6 Artists
Alex Hubbard, Martin Kippenberger, Michel Majerus, Helmut Middendorf, Sergej Jensen








Eleni Koroneou Gallery is pleased to present 6 Artists, a group exhibition with works from Alex Hubbard, Sergei Jensen, Martin Kippenberger, Michel Majerus, Helmut Middendorf and Christopher Wool. The main focus will be painting. It will also present a sculptural work and posters from Martin Kippenberger and a work on paper from Christopher Wool.
Alex Hubbard combines in his work performance, painting and video in order to explore transformations between states of order and chaos. Employing acrylic, resin and fiberglass the works feature clashing colour-fields, in some parts sloppy with pooled paint, in others almost translucent. The surfaces of the paintings aspire to the character of prints, which might be the non-hierarchical pin board for any object or image. His works in a reductive format emphasize elements of painting and erasure, gesture and removal, depth and flatness.
Sergej Jensen’s work draws on a wide range of materials and formal references. Primarily known for his textile works, his lyrical compositions incorporate a variety of fabrics, from burlap and linen to silk and wool. Working within the idiom of minimalist painting, Jensen takes its material support – the canvas – and sews, bleaches, stretches or stains the cloth to create works that waver between abstraction and representation.
With Dadaistic humor, irony and sarcasm the artistic work of Martin Kippenberger refers to the contradictions of our society, including social and cultural systems. In a similar way as Picabia and Sigmar Polke he choses subjects related to the banalities of life, politics, media and advertising. The programmatic “lack of style” in his work depends on the different thematic framework, which he introduced in his art. For him there was not a subject, about which he could not make art. At the same time for Kippenberger art was meaningless without a thematic framework.

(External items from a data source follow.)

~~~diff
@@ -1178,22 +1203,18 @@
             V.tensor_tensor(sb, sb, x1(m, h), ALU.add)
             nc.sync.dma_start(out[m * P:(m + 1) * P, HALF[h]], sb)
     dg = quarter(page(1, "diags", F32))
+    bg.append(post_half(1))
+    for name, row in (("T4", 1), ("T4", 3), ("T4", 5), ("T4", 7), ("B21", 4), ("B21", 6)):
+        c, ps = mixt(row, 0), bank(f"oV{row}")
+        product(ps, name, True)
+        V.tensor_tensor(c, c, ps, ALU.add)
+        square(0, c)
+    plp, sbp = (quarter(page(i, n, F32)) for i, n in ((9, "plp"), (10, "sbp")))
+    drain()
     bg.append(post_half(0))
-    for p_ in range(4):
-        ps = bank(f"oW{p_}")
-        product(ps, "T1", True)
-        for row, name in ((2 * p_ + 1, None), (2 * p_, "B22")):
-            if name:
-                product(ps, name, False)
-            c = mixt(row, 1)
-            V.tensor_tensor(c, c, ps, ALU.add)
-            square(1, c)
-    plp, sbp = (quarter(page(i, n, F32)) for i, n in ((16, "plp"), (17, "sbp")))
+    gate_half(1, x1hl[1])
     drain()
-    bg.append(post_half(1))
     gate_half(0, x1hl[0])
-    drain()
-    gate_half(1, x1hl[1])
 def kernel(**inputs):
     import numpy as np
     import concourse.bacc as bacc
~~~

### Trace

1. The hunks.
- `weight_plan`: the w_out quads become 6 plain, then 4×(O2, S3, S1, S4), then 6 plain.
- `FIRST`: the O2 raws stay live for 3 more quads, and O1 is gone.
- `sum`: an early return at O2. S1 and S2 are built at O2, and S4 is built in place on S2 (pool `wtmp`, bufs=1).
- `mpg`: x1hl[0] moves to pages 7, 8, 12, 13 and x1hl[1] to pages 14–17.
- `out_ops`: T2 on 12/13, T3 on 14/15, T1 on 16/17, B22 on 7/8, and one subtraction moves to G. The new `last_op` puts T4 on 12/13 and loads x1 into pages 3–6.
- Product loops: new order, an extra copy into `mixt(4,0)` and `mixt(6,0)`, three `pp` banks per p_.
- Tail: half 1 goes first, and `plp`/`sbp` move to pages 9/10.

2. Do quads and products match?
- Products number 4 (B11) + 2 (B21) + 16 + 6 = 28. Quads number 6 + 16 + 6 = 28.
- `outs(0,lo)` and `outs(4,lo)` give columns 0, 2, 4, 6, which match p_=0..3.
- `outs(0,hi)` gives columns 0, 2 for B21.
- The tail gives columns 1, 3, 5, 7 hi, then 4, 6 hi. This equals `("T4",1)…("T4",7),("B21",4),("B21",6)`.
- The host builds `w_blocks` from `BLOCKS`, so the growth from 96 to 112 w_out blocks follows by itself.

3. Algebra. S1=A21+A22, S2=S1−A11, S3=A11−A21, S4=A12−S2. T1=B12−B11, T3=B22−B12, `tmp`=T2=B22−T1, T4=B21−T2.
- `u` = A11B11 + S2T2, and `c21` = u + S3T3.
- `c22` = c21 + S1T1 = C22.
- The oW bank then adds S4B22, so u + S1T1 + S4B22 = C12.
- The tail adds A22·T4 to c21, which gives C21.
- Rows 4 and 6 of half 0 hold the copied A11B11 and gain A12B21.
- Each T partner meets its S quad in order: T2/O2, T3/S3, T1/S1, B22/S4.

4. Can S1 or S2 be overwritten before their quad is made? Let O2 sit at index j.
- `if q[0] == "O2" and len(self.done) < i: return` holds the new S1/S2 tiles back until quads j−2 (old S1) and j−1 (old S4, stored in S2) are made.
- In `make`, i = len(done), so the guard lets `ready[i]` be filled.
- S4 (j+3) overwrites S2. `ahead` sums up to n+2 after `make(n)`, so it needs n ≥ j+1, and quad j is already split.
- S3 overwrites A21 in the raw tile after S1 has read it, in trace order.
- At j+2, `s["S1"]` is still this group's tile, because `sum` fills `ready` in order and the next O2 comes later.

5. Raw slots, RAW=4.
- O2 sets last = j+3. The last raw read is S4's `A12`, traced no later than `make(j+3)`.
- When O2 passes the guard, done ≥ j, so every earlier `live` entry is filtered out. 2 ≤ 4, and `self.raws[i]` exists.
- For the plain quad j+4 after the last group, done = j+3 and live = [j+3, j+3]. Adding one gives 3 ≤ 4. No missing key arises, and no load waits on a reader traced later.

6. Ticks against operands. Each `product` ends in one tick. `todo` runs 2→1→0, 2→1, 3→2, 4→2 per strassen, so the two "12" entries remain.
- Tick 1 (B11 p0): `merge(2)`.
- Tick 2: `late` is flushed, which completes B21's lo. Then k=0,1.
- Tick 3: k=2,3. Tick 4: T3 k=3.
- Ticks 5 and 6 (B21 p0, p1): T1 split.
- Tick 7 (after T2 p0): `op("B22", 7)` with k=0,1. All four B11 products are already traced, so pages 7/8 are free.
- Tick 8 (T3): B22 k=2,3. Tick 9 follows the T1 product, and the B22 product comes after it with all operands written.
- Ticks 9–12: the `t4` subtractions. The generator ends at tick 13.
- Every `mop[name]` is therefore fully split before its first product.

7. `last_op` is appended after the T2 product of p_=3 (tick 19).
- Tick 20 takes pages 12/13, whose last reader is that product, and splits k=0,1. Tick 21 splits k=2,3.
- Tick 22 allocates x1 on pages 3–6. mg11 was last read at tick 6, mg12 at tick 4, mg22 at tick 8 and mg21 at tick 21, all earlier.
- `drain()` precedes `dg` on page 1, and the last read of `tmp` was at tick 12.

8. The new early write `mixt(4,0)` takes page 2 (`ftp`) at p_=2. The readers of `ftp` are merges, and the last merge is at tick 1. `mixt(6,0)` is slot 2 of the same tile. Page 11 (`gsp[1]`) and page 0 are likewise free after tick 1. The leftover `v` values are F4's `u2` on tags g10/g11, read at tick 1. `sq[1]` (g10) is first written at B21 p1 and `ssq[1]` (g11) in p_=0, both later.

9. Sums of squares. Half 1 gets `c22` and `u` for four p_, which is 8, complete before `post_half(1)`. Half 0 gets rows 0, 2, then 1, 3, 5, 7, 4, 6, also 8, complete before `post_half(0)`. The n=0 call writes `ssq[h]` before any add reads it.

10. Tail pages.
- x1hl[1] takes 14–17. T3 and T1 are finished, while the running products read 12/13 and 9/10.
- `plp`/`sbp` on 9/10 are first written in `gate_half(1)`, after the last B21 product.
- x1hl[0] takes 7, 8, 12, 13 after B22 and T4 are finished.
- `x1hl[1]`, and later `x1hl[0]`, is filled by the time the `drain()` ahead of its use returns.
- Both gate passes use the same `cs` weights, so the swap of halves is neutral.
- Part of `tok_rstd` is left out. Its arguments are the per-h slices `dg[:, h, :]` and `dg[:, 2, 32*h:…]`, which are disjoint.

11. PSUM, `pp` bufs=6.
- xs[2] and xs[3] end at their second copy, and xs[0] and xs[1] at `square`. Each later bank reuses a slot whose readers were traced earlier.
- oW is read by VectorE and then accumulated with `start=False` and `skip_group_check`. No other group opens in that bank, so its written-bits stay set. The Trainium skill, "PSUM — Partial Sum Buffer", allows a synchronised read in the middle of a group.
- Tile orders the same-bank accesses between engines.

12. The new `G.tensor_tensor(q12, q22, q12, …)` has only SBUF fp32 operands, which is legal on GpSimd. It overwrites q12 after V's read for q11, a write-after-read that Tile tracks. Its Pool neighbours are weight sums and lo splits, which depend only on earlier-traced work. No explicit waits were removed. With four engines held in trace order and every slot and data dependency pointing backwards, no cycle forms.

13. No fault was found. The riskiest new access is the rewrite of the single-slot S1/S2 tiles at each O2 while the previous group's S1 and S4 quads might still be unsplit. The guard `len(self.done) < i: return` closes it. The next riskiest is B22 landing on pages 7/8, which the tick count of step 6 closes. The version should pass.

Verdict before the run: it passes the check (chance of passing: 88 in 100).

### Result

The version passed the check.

Michel Majerus’s paintings refer to images that we have seen before. He appropriates history and reproduces its visual results. The artist himself in an interview claims that in his work he is occupied with the speed of perception of present issues, which he considers to be more important than the classical ones, and he uses static images, figures of speech and stylistic elements. His motivation is the formation of a new artificial reality that exists in many different colors. His work also displayed an appreciation of the history of painting in the twentieth century, with references to work by artists such as Basqiat, Willem de Kooning, Cy Twombly, Gerhard Richter, Frank Stella and James Rosenquist, as well as the master of Pop art, Andy Warhol.
In his resent paintings Helmut Middendorf show again his great versatility in creating his works. He continues his exploration of abstract art. The colors show all shades of grey (especially payne´s grey), black, white, pink, yellow and fluorescent blue. In some of the works the background consists of an overpainted collage of newspapers, shimmering through layers of white paint. Paint is also poured on the canvas and the whole compositions are made of hundreds of splotches and stains. The result is raw, graphic and direct.
The basic element of Christopher Wool’s work is the process of painting itself which he explores by reducing form and color, then experimenting with different painting and reproduction techniques within these parameters. The processes of painting, the physical properties of paint and techniques of reproduction underpin Wool’s practice. In previous works he has used a plethora of media comprising aluminium, silkscreen, varnish, photography, paint rollers and stencils with industrial procedures and techniques made available by mass production. Wool used these procedures in combination with painting to play with the ideas and techniques of reproduction.